### Task statement
Please report how many lines of the following entries hold the word "rearrange", giving the number alone.
>>
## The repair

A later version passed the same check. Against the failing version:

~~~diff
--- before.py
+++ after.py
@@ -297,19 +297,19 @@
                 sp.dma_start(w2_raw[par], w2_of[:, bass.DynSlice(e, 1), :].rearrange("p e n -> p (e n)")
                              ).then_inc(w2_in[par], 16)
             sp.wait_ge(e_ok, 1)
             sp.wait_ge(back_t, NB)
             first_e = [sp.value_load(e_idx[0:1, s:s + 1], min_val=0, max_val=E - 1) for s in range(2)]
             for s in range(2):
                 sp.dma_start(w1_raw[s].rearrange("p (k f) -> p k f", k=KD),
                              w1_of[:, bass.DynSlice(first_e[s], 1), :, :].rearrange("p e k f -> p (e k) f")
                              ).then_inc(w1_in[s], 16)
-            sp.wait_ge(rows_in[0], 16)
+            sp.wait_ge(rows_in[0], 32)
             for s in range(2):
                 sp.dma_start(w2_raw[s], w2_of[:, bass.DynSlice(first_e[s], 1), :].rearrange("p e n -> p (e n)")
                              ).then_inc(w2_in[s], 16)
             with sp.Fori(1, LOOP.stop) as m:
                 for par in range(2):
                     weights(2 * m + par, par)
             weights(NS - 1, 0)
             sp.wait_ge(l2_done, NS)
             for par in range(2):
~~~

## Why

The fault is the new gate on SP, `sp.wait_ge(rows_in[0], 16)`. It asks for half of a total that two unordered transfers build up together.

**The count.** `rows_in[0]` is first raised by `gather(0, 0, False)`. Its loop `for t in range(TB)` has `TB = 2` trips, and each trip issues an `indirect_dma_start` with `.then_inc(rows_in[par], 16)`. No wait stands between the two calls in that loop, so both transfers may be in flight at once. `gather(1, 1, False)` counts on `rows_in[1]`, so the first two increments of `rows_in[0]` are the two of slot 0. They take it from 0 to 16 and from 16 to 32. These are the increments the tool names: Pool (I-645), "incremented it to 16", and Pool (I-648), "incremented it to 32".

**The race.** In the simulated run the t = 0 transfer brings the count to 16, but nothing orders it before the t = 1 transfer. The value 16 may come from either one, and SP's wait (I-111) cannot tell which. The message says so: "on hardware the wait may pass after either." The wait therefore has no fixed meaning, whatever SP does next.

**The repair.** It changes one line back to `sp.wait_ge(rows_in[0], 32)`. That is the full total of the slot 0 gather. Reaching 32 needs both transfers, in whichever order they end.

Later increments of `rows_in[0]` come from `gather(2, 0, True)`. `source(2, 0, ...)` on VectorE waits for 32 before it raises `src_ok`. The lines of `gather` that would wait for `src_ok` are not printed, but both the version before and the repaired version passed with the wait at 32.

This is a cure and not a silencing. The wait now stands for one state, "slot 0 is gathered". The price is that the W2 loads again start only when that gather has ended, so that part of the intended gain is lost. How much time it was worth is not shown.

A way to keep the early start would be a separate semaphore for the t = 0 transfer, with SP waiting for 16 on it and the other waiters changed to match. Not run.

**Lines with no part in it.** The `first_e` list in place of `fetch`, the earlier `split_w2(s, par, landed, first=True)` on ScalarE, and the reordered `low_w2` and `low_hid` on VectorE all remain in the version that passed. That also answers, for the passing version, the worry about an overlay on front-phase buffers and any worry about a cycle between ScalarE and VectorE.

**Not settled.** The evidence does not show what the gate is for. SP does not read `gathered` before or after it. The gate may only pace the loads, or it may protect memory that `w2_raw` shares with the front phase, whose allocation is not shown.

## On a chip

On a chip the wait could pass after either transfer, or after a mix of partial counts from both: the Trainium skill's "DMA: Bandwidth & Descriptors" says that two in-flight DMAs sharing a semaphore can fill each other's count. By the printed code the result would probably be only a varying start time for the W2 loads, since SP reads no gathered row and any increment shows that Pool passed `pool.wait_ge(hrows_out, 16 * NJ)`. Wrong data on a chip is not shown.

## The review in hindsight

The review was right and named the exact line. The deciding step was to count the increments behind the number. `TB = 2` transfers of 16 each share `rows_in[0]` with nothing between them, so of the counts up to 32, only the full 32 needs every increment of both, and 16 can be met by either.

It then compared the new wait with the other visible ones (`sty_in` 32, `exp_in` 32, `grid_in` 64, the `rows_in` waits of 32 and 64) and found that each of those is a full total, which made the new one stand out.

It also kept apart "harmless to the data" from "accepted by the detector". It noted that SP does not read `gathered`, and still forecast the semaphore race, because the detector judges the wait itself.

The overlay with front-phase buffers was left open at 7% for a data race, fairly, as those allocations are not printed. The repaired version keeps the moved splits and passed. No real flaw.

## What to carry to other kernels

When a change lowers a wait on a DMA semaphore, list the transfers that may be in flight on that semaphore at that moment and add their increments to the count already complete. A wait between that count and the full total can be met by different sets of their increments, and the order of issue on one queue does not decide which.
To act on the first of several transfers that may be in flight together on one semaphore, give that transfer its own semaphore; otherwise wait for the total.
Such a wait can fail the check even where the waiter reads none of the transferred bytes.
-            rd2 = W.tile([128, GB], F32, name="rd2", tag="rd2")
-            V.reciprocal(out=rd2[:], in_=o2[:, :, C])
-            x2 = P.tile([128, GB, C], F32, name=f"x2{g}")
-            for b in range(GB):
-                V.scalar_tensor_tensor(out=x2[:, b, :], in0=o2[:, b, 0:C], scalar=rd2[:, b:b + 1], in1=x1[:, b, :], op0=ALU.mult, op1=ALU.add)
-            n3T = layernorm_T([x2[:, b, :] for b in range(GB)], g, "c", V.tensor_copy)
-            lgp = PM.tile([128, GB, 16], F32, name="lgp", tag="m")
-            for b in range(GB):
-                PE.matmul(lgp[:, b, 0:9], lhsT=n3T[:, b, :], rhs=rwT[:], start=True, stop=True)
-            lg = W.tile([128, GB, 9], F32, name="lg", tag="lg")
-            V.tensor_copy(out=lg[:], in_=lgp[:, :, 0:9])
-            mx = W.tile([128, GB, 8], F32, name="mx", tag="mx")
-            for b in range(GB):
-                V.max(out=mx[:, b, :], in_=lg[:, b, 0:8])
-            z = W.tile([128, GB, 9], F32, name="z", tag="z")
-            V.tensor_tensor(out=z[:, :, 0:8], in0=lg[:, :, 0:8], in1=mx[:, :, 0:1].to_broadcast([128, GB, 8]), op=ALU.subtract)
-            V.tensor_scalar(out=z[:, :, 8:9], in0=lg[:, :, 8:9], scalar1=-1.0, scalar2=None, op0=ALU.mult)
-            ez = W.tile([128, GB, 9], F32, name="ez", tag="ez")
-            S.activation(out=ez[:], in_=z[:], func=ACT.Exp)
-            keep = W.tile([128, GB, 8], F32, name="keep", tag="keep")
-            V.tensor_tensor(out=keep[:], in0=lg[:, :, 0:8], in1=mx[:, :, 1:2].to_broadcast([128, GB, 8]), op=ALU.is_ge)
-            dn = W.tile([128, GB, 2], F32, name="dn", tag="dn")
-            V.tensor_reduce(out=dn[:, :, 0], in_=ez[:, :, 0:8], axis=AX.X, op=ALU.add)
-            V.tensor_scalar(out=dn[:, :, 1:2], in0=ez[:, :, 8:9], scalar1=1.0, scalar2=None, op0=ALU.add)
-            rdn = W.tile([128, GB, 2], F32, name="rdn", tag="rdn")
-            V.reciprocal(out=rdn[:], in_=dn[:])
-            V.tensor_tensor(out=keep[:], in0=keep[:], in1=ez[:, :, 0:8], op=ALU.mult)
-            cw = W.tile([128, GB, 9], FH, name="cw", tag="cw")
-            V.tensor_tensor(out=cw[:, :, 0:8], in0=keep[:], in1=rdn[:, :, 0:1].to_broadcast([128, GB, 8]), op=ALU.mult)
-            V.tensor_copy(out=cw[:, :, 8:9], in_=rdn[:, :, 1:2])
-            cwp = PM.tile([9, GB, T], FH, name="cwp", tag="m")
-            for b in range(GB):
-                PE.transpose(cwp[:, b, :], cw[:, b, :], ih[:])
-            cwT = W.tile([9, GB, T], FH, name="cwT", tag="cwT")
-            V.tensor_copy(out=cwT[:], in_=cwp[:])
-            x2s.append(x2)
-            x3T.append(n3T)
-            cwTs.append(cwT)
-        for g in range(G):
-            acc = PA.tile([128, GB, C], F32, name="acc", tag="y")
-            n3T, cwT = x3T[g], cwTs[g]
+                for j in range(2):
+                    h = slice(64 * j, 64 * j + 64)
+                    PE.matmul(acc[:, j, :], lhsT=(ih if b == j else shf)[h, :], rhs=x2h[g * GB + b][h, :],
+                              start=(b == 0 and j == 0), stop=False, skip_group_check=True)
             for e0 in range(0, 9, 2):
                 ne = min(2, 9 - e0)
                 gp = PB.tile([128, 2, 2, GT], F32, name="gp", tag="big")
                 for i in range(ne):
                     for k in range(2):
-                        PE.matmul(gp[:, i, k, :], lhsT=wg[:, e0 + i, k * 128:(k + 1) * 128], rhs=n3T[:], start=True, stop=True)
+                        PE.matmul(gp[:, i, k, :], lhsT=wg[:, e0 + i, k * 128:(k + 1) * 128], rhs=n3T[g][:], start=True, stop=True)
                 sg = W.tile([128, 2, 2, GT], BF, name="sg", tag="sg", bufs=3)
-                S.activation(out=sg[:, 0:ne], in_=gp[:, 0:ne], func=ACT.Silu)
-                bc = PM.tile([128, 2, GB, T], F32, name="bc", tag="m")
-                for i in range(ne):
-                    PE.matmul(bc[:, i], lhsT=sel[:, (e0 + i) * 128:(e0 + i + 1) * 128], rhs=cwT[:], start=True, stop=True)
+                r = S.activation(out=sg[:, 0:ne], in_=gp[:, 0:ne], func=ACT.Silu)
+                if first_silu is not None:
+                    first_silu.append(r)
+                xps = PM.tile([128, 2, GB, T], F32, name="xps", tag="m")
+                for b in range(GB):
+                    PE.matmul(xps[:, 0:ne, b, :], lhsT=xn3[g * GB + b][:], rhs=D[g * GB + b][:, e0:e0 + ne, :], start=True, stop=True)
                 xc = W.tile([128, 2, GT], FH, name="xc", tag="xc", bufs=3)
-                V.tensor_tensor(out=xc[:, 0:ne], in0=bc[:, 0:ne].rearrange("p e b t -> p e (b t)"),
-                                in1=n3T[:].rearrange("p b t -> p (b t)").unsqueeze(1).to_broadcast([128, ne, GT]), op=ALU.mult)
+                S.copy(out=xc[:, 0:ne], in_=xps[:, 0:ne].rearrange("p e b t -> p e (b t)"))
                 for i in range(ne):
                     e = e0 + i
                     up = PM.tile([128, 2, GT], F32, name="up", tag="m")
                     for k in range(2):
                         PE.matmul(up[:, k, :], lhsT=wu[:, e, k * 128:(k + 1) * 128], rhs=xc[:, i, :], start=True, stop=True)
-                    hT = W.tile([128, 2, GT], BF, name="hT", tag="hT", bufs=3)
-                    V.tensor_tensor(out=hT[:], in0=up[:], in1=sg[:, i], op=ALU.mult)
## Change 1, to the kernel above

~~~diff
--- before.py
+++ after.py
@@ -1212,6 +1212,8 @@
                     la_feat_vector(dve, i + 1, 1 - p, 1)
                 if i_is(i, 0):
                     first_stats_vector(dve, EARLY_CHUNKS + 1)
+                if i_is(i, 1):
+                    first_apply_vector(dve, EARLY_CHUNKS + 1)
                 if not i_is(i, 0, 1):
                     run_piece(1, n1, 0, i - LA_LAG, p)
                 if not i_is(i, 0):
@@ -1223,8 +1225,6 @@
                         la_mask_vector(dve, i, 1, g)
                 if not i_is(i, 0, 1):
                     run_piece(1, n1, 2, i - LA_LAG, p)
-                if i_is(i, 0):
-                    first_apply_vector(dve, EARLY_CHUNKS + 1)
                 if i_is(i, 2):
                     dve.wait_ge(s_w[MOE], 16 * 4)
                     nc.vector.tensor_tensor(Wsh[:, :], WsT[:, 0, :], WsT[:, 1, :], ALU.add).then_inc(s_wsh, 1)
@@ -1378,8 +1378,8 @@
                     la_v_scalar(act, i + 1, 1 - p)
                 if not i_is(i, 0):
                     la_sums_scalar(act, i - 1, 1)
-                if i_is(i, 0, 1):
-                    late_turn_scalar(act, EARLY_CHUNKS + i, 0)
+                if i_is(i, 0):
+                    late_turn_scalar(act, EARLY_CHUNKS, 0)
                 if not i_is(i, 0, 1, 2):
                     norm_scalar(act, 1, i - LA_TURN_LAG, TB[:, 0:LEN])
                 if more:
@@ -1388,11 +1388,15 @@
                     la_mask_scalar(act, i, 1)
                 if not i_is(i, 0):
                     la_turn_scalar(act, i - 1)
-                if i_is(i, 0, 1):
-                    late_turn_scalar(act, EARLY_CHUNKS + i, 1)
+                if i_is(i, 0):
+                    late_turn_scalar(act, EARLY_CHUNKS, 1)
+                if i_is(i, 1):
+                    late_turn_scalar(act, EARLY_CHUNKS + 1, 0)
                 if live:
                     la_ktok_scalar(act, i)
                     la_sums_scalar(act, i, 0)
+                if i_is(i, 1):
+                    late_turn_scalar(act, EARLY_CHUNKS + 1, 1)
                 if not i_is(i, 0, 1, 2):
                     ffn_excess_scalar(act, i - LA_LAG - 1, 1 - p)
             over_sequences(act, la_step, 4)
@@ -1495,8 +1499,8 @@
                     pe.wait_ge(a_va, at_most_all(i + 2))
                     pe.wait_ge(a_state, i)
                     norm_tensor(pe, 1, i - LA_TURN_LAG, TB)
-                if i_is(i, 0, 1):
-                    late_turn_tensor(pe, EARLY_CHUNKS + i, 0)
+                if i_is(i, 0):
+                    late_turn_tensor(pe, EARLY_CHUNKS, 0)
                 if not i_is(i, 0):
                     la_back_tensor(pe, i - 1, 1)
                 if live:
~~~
<<
### Your response
7